▶ **Required action**:
Where a line below holds the string "full", copy that line.

▶ **Supplied records**:
■ ■ ■ ■
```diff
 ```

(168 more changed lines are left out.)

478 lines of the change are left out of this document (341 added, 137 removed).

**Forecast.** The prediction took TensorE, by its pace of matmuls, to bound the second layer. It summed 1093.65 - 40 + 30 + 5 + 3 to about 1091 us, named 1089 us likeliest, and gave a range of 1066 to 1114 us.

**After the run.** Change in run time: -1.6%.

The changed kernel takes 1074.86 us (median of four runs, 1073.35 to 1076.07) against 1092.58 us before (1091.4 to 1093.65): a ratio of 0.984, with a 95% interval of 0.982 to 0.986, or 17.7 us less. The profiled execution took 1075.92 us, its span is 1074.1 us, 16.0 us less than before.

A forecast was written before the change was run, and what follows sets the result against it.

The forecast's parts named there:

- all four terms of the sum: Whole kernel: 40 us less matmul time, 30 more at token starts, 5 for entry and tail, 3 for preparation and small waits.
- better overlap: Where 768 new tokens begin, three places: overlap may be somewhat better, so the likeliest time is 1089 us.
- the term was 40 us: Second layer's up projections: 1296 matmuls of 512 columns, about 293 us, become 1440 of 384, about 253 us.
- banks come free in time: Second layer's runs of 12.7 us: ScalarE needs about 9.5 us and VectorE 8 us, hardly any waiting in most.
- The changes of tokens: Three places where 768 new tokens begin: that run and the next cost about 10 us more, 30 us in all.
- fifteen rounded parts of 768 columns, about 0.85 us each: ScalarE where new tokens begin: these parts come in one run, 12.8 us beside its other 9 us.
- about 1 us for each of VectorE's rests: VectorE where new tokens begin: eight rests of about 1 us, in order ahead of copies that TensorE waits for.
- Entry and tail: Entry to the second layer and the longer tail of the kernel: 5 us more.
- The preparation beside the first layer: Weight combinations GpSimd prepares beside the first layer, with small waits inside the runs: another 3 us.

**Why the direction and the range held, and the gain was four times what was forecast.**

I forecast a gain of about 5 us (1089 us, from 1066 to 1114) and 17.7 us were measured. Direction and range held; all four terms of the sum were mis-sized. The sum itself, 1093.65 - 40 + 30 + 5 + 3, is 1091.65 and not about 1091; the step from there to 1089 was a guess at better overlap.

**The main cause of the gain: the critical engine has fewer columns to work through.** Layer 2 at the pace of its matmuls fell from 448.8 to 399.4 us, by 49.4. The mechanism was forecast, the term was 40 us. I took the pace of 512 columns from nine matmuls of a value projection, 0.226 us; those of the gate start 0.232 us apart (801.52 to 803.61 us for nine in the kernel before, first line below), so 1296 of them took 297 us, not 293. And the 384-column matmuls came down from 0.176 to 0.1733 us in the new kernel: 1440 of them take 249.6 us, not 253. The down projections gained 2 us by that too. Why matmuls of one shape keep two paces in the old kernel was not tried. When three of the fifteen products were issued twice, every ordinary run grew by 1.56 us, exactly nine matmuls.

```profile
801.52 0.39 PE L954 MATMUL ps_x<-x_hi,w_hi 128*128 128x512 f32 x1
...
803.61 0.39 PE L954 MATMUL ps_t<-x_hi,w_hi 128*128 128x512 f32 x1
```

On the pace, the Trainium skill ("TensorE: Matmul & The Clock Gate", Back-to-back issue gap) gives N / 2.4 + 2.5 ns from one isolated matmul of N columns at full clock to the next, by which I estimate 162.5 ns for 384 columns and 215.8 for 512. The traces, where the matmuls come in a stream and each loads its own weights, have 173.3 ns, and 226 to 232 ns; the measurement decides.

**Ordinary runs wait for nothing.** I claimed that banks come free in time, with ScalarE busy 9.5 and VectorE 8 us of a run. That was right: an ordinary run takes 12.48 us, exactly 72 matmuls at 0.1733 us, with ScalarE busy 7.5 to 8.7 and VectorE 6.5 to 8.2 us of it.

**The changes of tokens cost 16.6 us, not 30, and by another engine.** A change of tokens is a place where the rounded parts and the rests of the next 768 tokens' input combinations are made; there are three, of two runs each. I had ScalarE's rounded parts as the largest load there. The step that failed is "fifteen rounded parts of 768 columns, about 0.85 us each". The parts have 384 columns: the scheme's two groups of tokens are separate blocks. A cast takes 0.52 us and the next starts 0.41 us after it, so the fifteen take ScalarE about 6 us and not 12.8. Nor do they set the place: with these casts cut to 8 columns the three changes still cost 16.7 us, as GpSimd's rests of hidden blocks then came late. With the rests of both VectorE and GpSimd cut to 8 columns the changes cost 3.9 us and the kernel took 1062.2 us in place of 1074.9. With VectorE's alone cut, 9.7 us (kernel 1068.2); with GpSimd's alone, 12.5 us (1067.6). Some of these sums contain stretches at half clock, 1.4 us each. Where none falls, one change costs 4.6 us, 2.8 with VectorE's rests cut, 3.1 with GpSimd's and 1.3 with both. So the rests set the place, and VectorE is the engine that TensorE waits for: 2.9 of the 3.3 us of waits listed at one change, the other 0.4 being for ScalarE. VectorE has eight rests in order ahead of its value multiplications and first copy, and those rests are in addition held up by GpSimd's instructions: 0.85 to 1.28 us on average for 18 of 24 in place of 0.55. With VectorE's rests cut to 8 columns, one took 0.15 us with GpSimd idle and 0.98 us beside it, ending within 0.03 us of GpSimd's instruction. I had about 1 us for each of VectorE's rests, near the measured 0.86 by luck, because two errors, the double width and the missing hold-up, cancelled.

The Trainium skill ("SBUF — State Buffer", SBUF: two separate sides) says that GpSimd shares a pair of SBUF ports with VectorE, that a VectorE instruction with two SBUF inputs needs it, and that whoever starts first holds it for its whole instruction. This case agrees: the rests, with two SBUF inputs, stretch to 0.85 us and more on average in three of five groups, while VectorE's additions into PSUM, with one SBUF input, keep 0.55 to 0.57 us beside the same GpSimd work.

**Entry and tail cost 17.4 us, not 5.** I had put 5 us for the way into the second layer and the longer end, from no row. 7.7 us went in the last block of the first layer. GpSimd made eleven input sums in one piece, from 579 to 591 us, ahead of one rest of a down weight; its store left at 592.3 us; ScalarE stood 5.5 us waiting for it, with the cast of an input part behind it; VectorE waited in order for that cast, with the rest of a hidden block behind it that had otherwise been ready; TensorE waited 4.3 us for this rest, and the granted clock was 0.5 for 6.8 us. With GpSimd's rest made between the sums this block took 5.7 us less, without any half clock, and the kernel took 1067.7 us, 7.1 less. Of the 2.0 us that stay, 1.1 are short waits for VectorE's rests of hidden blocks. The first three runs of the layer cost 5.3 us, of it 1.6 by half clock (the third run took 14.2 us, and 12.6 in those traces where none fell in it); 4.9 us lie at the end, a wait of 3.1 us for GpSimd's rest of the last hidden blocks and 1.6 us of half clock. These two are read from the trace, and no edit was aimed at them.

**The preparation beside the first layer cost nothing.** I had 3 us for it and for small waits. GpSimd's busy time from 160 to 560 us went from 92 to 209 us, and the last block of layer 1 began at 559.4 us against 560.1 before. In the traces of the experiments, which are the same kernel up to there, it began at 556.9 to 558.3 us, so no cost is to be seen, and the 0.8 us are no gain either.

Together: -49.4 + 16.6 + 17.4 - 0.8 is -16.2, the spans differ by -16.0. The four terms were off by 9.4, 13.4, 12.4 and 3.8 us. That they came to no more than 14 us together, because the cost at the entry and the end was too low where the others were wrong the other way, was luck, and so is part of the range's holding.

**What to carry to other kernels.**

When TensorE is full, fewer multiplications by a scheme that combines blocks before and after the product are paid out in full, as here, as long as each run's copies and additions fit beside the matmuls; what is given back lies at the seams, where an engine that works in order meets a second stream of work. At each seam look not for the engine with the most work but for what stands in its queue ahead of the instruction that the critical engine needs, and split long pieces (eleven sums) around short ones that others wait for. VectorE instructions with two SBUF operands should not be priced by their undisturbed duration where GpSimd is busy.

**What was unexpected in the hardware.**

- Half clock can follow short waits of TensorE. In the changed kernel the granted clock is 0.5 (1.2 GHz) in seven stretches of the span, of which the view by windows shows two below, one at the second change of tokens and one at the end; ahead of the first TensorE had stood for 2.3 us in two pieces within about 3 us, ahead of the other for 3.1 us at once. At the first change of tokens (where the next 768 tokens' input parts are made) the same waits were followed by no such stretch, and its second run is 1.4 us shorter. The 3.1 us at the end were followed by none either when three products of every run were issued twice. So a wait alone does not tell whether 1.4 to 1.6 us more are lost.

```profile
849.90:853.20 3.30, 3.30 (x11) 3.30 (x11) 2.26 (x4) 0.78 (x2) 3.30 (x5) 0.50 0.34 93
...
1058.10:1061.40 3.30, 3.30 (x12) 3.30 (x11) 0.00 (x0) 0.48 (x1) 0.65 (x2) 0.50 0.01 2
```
■ ■ ■ ■
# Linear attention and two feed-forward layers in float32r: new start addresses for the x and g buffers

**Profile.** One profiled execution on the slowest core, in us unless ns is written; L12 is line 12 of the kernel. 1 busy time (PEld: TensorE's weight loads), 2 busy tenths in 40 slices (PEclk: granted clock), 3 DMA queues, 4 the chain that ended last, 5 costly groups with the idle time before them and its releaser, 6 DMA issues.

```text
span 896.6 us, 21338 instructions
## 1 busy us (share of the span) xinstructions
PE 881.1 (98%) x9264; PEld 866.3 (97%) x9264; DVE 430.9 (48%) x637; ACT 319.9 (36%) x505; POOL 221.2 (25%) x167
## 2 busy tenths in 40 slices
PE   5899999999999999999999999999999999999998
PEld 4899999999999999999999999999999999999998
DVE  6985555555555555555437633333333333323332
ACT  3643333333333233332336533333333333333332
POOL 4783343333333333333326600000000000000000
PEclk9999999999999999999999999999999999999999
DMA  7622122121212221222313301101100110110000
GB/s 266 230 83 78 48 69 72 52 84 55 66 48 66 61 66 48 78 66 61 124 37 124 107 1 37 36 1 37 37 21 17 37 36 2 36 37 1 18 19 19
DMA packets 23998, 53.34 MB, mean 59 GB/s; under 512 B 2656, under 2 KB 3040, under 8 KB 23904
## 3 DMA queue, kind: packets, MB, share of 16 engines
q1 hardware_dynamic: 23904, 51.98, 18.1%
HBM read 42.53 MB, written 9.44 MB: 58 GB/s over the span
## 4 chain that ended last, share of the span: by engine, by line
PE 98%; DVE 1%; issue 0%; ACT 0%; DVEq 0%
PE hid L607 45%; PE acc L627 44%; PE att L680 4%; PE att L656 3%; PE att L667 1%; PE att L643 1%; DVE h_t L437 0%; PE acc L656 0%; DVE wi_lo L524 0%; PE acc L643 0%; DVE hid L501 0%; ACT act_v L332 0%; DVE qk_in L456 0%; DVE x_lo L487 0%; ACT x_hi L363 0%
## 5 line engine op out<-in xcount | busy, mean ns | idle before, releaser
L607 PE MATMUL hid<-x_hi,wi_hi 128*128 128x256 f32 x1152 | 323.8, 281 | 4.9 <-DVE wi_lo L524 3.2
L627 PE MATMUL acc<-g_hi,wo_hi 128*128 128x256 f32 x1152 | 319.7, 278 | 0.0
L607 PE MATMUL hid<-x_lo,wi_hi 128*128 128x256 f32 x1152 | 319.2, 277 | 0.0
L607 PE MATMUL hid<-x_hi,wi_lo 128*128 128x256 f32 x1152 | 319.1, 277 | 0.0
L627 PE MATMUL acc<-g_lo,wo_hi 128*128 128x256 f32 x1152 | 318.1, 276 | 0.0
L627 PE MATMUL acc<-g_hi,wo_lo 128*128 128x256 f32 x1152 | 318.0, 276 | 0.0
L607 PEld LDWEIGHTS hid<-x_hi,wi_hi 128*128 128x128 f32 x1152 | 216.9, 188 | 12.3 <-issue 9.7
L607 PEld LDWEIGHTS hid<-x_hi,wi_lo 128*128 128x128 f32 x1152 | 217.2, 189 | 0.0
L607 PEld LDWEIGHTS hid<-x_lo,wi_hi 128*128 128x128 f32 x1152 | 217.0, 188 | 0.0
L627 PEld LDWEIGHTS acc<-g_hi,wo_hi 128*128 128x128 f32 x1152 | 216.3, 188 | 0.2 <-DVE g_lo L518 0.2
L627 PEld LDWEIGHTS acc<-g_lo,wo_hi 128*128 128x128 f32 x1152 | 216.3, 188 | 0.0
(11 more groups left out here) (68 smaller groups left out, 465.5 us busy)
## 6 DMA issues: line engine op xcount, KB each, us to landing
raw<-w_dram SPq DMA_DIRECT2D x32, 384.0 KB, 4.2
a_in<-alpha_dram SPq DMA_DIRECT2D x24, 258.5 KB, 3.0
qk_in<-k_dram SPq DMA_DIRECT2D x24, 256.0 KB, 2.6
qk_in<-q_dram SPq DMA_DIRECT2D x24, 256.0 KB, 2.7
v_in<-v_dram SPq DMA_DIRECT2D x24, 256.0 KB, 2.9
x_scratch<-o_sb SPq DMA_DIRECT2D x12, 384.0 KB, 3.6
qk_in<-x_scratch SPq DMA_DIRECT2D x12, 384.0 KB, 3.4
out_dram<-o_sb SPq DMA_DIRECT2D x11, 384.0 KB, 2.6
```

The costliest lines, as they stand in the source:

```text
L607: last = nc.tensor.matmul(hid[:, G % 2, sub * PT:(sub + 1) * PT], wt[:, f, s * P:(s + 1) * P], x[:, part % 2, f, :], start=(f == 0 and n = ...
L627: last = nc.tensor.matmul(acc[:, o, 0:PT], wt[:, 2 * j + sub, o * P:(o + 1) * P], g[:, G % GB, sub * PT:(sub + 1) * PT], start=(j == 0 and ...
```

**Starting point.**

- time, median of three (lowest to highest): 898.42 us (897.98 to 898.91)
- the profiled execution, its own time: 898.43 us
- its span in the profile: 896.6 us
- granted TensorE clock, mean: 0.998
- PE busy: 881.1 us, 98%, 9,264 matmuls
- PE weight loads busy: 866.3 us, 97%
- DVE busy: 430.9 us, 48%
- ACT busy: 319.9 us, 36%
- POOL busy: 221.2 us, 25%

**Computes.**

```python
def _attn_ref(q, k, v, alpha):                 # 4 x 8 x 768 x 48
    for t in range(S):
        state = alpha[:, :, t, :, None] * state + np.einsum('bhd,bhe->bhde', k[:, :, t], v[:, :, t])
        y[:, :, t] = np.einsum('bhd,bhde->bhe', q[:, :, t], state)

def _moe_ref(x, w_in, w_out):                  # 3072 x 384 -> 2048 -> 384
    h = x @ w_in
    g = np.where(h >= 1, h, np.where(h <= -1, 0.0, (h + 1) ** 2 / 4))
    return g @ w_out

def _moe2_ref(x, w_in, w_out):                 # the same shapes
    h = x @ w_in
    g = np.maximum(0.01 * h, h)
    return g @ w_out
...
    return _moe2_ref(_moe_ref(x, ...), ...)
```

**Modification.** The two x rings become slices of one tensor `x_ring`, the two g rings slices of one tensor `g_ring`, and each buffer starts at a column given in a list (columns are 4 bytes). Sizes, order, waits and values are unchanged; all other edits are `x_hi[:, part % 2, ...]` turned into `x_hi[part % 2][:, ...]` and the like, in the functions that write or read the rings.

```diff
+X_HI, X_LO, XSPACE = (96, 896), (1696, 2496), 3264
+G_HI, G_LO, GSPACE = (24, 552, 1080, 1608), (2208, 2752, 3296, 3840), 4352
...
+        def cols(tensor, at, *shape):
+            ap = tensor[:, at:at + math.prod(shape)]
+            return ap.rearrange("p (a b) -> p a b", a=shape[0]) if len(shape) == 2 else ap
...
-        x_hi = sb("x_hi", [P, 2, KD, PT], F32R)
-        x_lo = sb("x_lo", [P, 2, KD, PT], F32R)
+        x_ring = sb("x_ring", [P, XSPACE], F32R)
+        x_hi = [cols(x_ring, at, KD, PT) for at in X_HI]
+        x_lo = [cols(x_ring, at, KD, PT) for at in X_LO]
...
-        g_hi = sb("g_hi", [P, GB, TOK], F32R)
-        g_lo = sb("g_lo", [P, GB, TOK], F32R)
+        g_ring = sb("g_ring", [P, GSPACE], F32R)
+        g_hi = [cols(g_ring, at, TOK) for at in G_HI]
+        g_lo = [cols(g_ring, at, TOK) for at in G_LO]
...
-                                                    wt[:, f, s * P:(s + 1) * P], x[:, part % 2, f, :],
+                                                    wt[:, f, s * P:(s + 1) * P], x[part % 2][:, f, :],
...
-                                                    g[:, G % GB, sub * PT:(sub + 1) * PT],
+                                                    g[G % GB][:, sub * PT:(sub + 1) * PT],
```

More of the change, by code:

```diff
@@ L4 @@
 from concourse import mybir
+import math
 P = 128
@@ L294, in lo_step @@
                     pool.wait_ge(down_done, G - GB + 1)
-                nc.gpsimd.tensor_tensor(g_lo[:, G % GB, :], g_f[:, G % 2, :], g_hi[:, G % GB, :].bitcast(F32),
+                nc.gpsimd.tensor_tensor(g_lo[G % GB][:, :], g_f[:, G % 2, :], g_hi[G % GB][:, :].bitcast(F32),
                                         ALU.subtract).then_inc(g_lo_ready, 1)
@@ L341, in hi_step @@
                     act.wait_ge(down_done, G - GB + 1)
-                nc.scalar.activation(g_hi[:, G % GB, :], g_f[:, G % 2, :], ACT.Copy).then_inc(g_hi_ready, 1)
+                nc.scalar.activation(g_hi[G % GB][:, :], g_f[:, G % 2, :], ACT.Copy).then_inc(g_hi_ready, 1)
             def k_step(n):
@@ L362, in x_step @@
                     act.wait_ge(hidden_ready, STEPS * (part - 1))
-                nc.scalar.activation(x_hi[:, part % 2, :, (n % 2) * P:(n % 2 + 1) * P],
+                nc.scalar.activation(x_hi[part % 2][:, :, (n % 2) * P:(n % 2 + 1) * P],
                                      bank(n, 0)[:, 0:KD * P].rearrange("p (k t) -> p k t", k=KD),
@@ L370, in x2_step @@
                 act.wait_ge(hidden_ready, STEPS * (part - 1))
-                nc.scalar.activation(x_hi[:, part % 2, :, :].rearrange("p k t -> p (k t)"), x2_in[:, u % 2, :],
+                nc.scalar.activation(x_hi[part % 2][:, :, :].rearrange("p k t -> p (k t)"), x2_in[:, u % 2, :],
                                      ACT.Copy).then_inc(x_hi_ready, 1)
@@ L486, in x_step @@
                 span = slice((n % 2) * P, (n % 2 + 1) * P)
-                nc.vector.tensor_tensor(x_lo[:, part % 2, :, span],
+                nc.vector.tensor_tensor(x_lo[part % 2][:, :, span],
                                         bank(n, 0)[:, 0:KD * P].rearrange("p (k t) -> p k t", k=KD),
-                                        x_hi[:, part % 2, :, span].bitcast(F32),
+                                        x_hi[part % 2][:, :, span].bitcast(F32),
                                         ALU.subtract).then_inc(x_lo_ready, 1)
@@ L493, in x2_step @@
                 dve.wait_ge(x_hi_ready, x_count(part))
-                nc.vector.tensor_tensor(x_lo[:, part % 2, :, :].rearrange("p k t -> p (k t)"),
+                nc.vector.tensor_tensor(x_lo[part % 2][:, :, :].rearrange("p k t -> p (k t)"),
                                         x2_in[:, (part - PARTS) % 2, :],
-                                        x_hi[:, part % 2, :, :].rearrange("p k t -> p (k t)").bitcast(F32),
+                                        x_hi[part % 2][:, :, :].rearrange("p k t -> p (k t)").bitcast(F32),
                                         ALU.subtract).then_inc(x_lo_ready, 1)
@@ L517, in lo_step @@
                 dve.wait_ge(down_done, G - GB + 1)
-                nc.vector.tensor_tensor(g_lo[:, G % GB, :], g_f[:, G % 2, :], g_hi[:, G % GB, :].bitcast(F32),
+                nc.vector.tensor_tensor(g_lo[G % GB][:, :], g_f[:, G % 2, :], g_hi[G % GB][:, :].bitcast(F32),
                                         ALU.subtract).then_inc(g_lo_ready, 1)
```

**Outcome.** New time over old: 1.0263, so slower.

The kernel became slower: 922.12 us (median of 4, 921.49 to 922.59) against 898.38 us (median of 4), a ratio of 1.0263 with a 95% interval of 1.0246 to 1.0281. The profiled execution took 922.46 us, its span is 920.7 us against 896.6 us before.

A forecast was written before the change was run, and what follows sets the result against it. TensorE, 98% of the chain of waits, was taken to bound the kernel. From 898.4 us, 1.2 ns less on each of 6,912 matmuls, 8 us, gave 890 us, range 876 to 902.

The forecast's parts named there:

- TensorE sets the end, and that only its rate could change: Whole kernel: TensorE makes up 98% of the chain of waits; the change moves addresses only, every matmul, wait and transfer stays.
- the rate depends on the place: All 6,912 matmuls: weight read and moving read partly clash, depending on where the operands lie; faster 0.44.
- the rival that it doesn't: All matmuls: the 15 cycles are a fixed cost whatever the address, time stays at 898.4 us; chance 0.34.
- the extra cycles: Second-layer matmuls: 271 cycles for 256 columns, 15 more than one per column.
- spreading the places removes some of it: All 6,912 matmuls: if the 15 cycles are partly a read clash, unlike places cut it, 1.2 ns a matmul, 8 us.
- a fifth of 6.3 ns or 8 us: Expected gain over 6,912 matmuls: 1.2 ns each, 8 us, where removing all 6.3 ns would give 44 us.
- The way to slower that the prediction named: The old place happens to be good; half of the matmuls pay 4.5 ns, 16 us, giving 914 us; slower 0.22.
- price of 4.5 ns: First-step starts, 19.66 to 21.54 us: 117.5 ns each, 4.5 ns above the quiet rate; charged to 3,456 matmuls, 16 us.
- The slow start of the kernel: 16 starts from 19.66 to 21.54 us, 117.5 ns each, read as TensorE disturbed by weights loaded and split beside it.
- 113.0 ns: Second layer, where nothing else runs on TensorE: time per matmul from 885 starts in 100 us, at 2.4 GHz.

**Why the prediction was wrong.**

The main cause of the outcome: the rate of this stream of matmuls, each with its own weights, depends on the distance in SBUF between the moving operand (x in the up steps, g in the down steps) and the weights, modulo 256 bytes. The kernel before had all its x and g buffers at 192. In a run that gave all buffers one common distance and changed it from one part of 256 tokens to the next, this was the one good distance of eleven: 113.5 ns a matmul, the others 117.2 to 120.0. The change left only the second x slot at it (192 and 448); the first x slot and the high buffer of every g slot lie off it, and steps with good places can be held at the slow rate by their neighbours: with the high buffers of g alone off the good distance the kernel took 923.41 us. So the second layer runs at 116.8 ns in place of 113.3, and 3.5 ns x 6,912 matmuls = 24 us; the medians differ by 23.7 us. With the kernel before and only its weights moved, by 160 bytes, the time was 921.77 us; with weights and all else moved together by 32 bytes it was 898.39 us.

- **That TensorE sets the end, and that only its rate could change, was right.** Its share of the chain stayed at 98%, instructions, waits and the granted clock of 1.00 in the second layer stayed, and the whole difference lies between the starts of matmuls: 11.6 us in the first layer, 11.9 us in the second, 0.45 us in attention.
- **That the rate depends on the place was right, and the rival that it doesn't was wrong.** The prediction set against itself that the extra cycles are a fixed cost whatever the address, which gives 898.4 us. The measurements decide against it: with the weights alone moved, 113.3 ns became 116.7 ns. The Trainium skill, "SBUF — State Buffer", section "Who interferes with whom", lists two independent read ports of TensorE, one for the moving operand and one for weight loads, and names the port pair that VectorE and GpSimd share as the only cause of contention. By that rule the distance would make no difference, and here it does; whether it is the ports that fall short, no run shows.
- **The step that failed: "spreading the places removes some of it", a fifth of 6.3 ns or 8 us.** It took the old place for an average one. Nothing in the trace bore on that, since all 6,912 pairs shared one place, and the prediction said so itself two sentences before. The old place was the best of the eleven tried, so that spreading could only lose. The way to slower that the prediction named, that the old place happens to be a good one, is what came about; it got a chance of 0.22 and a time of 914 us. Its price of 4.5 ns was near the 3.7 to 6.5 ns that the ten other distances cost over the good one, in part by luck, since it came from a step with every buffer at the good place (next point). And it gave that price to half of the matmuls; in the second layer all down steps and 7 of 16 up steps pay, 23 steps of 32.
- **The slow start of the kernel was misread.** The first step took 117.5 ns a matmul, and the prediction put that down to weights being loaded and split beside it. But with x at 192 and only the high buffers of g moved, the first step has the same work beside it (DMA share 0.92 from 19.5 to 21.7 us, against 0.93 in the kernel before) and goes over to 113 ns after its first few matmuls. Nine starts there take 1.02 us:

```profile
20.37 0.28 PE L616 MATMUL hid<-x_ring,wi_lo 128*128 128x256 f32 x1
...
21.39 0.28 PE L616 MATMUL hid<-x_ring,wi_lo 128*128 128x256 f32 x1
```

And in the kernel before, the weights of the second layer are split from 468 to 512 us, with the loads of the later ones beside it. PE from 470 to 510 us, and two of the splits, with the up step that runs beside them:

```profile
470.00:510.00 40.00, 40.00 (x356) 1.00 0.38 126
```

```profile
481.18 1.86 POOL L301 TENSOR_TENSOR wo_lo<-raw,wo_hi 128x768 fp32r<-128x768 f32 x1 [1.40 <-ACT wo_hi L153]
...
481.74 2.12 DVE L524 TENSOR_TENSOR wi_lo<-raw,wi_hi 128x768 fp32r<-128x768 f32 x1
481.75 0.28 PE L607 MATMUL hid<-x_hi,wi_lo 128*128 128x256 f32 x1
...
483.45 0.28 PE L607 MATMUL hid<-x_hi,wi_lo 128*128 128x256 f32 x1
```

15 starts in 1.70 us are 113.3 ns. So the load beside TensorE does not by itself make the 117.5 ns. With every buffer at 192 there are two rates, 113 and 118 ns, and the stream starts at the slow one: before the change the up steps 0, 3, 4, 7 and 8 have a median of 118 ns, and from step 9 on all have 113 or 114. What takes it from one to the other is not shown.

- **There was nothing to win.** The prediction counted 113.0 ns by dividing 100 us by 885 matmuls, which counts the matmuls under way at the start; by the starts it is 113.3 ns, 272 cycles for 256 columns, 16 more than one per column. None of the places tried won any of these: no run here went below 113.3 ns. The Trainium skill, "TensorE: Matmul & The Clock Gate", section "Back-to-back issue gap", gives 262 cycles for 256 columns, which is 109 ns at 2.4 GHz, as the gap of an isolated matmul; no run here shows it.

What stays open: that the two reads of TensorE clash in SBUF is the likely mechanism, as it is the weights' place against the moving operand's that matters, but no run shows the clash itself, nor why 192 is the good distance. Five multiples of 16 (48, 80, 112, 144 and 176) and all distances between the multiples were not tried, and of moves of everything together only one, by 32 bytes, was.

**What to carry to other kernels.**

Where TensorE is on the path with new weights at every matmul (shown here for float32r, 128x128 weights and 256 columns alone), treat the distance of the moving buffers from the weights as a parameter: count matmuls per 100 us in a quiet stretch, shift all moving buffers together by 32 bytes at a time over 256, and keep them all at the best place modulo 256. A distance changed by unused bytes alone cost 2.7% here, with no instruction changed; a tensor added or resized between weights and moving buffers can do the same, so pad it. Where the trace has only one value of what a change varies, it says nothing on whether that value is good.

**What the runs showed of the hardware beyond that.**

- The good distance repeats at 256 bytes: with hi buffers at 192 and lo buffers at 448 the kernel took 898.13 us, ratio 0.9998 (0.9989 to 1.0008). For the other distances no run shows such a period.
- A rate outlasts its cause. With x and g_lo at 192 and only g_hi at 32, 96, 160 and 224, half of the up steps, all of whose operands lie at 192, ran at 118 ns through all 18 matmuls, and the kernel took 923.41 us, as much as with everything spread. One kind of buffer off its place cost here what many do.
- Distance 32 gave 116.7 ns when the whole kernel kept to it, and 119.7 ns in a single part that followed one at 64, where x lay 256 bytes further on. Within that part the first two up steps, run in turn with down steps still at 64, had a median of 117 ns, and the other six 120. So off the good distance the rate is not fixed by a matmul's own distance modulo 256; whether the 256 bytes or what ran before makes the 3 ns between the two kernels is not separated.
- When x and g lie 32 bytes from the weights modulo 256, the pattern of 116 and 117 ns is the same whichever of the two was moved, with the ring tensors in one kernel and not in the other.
■ ■ ■ ■
▶ **Result below**:
On the pace, the Trainium skill ("TensorE: Matmul & The Clock Gate", Back-to-back issue gap) gives N / 2.4 + 2.5 ns from one isolated matmul of N columns at full clock to the next, by which I estimate 162.5 ns for 384 columns and 215.8 for 512. The traces, where the matmuls come in a stream and each loads its own weights, have 173.3 ns, and 226 to 232 ns; the measurement decides.
When TensorE is full, fewer multiplications by a scheme that combines blocks before and after the product are paid out in full, as here, as long as each run's copies and additions fit beside the matmuls; what is given back lies at the seams, where an engine that works in order meets a second stream of work. At each seam look not for the engine with the most work but for what stands in its queue ahead of the instruction that the critical engine needs, and split long pieces (eleven sums) around short ones that others wait for. VectorE instructions with two SBUF operands should not be priced by their undisturbed duration where GpSimd is busy.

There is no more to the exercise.